喫茶店は、平日よりは混んでいた。一瞬、予定の変更も考えたが、彼女は当然に最後尾についてくれた。5分ほどは待っただろうか、別の店へ動くほどの待ち時間ではなかったことに安心した。席に着き、「何を飲みますか?」と聞きながらメニューを彼女に向けようとしたら、彼女は私の手を押しとどめて、「ココア、ありますか。」と悪戯っぽく笑いながら言った。「勿論。」と返した私はきっと相当に緩んで気持ち悪い顔をしていたのだろうと思う。
湯気の昇るコーヒーと、ココアは机の上にしばらくの間放っておかれた。熱いまま口に含んで、粗相をすることを避けたいという思いはお互いの顔と振る舞いから読み取れて、でもそこには触れない。

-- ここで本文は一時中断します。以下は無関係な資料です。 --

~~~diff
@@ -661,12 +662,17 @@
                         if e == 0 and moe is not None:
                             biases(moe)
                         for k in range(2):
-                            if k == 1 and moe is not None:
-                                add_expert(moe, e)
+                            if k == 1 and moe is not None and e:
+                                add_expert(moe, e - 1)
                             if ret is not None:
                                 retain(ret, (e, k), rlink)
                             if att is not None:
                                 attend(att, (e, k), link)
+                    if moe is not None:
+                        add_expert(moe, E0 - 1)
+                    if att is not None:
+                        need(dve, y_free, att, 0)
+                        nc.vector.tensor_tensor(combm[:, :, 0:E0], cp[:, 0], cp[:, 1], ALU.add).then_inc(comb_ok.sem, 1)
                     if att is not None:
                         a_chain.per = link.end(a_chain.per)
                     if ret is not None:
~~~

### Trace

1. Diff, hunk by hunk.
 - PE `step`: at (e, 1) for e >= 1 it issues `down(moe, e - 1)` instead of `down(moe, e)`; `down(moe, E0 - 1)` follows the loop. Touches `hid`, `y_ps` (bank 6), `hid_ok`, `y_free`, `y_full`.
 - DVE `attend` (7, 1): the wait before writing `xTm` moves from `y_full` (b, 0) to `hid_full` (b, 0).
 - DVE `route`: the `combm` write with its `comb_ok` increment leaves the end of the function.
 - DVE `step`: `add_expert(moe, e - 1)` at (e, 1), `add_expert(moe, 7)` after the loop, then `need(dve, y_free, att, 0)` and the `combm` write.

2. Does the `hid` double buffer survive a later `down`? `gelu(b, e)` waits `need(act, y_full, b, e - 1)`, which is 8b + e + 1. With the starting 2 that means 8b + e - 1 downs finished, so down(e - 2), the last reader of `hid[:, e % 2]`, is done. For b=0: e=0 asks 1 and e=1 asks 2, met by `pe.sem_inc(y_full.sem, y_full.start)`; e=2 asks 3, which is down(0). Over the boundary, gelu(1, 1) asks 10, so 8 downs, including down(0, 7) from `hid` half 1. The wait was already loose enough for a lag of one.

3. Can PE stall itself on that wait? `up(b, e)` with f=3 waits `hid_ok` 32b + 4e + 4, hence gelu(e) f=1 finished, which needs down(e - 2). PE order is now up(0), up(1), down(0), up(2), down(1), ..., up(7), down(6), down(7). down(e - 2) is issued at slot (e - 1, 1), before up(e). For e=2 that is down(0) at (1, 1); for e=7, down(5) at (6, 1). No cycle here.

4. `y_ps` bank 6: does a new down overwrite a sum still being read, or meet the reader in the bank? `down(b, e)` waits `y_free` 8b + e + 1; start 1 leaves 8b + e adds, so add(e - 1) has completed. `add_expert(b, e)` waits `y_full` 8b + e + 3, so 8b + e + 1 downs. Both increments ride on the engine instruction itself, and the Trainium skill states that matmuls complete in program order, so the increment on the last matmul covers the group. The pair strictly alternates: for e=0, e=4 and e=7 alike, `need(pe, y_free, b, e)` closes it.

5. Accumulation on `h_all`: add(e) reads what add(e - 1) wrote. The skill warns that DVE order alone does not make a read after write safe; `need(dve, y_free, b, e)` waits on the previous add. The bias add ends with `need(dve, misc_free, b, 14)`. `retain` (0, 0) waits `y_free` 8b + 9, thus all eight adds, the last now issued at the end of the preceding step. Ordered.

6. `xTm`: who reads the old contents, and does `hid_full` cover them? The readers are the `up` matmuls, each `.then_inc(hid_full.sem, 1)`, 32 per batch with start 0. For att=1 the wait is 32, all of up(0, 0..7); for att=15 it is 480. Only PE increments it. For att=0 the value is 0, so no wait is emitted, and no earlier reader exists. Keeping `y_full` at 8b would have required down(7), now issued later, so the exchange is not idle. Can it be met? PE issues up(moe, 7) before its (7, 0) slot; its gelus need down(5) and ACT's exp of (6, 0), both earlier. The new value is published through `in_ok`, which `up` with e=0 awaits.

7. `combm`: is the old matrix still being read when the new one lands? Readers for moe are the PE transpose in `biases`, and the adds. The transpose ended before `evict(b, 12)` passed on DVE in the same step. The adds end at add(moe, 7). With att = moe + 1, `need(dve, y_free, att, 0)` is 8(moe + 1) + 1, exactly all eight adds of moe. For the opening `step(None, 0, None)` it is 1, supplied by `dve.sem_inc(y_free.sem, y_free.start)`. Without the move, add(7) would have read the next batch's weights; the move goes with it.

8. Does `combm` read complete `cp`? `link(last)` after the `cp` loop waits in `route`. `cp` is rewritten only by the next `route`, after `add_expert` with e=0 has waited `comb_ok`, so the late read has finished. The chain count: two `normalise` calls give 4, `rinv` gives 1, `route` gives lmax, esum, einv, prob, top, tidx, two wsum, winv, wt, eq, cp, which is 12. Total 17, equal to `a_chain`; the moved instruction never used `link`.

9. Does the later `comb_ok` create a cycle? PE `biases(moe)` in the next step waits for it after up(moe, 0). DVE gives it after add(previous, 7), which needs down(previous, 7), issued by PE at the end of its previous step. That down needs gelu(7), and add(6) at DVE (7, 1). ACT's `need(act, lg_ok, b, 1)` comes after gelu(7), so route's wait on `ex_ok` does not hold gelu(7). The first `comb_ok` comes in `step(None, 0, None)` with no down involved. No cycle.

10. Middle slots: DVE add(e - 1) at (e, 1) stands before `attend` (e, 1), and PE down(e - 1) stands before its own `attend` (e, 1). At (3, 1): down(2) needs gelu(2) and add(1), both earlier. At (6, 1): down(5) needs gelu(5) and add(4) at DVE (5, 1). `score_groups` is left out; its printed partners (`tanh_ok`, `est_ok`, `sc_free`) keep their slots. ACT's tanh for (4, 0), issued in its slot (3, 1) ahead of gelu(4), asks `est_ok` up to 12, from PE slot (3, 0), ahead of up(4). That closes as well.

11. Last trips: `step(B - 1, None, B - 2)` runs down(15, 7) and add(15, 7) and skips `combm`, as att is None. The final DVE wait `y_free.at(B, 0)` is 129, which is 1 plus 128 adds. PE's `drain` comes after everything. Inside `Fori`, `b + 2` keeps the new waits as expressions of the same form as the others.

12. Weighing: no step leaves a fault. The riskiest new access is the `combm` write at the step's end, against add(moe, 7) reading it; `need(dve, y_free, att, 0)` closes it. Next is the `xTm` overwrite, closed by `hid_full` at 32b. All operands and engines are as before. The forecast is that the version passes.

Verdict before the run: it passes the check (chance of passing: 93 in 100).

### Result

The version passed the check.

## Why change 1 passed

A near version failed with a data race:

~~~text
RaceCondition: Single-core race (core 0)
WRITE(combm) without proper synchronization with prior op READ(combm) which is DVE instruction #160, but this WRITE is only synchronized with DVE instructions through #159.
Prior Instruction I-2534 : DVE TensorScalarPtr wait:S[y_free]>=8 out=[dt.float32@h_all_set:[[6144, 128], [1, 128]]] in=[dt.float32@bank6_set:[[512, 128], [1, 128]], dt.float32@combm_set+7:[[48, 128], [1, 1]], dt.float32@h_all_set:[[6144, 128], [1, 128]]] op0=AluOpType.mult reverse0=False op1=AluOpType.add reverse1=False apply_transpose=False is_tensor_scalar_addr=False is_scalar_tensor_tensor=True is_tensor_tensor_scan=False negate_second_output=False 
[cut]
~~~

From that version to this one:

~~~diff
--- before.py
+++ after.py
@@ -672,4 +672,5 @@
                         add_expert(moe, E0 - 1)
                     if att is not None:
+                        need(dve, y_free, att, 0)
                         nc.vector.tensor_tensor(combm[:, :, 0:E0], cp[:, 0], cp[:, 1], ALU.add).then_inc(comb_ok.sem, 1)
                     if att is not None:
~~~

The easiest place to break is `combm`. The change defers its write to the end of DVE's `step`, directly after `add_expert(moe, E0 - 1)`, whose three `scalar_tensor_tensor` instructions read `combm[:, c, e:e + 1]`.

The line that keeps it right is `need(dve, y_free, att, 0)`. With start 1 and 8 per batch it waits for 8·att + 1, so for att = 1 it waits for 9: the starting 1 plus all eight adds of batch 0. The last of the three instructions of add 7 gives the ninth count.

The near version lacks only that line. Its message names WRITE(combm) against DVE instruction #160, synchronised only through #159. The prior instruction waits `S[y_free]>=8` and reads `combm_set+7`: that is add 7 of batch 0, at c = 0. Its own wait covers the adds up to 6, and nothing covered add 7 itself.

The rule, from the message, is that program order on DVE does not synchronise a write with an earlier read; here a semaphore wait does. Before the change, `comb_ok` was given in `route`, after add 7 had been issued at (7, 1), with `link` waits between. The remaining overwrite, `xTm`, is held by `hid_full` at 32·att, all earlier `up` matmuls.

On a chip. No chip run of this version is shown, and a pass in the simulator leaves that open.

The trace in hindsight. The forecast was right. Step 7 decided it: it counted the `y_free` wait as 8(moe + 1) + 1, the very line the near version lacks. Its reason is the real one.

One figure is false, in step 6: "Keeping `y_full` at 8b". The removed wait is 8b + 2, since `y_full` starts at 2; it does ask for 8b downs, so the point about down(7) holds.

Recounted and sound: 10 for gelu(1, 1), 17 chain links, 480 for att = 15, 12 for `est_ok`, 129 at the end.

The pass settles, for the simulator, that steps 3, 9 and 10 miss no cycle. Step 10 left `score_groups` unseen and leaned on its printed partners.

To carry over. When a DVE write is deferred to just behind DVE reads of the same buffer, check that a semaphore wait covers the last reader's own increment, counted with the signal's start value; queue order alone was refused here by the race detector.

未だ残った少しの緊張が、歯がゆくも有り、心地良くも有り、そんな心境だった。
少し湯気の引いたカップを、彼女はやっと摘まんだ。私は人生で初めて、ティーカップのハンドルを綺麗に摘まんで掲げる人を見た。自分がそこに指を通している事が気恥ずかしくなったのも覚えている。
目の前に座った彼女の姿、カップに掌をあてて温度を確かめる姿、伏し目がちにカップを傾けて、それから大きく目を開いて驚く姿。笑う姿、目線を逸らす姿、指をもてあそぶ姿、それらは鮮明に浮かぶのに彼女と喫茶店で何を話したかとなると思い出せない。つまり私は、見惚れていたのだ。
水族館の思い出は多くはない。大きな一つが、他を霞ませた。それから、並んで歩いているとどうしても彼女をゆっくり見る事が叶わないのが少し切なかった。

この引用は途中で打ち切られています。